Work item =
Gather up every line from the entries below that uses the word "based".

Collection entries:
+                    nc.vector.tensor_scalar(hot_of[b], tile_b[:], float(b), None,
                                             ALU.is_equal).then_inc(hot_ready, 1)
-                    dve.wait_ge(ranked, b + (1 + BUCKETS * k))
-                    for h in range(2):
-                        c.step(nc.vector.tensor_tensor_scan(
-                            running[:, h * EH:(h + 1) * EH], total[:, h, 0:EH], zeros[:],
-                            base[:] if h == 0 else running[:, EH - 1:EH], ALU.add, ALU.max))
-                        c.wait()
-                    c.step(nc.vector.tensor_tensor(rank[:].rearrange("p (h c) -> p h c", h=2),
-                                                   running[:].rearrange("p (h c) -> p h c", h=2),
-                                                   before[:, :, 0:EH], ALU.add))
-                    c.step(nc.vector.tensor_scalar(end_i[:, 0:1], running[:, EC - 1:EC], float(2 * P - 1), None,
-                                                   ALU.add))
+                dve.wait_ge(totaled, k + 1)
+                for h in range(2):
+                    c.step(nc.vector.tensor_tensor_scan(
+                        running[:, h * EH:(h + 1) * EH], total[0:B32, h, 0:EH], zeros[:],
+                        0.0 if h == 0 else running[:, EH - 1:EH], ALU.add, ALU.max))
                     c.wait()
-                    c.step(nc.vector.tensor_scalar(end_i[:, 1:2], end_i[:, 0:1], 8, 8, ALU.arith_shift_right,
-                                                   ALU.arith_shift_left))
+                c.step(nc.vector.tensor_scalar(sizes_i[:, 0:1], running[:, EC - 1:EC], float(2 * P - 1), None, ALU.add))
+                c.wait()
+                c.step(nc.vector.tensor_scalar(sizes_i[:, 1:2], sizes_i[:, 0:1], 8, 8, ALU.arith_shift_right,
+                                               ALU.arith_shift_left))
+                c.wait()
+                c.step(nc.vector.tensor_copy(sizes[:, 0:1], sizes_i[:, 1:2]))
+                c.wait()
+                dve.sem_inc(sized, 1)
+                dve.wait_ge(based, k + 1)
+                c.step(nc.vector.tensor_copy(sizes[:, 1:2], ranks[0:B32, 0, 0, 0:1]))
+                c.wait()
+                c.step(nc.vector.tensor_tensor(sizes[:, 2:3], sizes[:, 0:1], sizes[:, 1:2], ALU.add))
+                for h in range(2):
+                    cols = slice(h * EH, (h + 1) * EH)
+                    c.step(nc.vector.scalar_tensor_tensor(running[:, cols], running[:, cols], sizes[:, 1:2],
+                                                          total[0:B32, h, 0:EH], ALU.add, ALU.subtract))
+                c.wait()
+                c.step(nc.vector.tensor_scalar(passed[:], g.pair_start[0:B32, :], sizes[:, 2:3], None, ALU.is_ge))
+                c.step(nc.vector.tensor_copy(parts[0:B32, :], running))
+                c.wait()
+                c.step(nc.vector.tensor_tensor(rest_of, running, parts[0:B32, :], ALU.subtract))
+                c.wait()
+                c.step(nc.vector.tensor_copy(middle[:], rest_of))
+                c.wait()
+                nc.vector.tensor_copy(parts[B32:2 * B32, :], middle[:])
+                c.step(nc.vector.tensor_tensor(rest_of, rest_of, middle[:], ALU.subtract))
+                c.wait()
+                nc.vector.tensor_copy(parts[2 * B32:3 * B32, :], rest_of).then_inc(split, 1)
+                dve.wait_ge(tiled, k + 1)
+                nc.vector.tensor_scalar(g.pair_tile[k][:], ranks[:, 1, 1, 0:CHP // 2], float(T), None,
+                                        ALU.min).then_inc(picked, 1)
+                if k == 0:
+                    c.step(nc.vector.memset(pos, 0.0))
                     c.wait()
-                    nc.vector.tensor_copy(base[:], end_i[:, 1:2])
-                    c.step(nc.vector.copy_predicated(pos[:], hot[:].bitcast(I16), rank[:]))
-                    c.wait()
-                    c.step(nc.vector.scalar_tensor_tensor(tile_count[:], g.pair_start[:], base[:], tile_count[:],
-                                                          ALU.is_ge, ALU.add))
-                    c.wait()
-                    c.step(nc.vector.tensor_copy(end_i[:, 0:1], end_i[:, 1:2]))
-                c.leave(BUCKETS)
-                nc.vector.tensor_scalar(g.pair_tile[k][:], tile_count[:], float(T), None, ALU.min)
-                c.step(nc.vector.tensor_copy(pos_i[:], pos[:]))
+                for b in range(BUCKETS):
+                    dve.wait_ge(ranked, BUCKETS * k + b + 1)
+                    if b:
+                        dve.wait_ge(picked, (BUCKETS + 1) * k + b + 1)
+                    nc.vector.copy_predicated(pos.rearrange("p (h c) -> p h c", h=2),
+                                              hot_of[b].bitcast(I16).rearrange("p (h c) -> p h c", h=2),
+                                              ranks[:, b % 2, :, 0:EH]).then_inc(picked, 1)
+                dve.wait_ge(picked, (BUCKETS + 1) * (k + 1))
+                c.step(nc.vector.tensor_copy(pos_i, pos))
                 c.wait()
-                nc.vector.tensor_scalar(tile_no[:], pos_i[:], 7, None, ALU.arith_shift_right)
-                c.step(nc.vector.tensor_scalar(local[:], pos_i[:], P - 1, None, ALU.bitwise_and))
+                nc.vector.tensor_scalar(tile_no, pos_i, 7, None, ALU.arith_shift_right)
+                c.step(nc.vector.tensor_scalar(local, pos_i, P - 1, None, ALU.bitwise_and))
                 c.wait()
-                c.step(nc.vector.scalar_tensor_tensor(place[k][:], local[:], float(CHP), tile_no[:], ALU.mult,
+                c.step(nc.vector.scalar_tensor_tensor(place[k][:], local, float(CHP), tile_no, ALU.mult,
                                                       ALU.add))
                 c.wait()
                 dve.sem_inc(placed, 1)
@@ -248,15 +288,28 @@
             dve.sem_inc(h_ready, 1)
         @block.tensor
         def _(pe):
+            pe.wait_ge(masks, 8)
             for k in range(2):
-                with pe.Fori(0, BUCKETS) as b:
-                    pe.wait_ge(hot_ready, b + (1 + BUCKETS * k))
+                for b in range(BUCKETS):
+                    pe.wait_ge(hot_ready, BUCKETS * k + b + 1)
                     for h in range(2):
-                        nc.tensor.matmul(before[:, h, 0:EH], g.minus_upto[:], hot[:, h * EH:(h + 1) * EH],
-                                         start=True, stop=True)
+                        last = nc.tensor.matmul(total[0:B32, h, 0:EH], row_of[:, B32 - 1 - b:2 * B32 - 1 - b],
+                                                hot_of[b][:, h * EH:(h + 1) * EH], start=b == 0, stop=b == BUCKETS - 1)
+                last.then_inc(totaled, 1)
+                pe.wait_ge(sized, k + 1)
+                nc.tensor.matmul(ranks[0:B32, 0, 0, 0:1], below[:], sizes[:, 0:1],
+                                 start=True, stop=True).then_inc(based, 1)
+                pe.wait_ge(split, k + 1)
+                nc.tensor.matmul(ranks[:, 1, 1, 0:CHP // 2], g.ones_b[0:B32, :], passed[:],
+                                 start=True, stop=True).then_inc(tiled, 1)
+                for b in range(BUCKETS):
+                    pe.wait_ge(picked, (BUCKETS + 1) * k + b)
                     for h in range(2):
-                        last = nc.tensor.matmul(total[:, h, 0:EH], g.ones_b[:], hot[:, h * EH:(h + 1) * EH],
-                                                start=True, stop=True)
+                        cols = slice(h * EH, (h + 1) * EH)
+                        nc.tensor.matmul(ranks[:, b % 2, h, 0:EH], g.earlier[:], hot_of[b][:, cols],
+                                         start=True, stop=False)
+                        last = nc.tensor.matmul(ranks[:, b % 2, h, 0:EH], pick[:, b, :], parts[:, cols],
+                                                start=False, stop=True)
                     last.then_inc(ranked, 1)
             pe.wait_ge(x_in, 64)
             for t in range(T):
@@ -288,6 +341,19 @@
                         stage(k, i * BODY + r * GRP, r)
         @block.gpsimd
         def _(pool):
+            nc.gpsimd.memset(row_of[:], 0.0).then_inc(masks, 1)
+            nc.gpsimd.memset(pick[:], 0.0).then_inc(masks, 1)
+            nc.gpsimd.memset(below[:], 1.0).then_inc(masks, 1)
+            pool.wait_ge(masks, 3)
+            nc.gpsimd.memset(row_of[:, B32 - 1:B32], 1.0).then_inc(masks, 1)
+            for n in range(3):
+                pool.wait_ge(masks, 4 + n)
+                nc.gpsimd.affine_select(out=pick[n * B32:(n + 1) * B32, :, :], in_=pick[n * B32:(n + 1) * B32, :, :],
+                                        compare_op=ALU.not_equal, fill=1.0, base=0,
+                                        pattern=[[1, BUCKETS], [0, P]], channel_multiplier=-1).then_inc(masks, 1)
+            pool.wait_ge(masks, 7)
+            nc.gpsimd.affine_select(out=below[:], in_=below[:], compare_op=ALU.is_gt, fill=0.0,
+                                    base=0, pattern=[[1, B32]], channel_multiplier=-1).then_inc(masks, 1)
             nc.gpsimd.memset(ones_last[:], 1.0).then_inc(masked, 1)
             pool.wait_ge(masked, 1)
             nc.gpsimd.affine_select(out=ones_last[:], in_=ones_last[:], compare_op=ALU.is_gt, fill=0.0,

Result =
+                dve.wait_ge(based, k + 1)
+                                 start=True, stop=True).then_inc(based, 1)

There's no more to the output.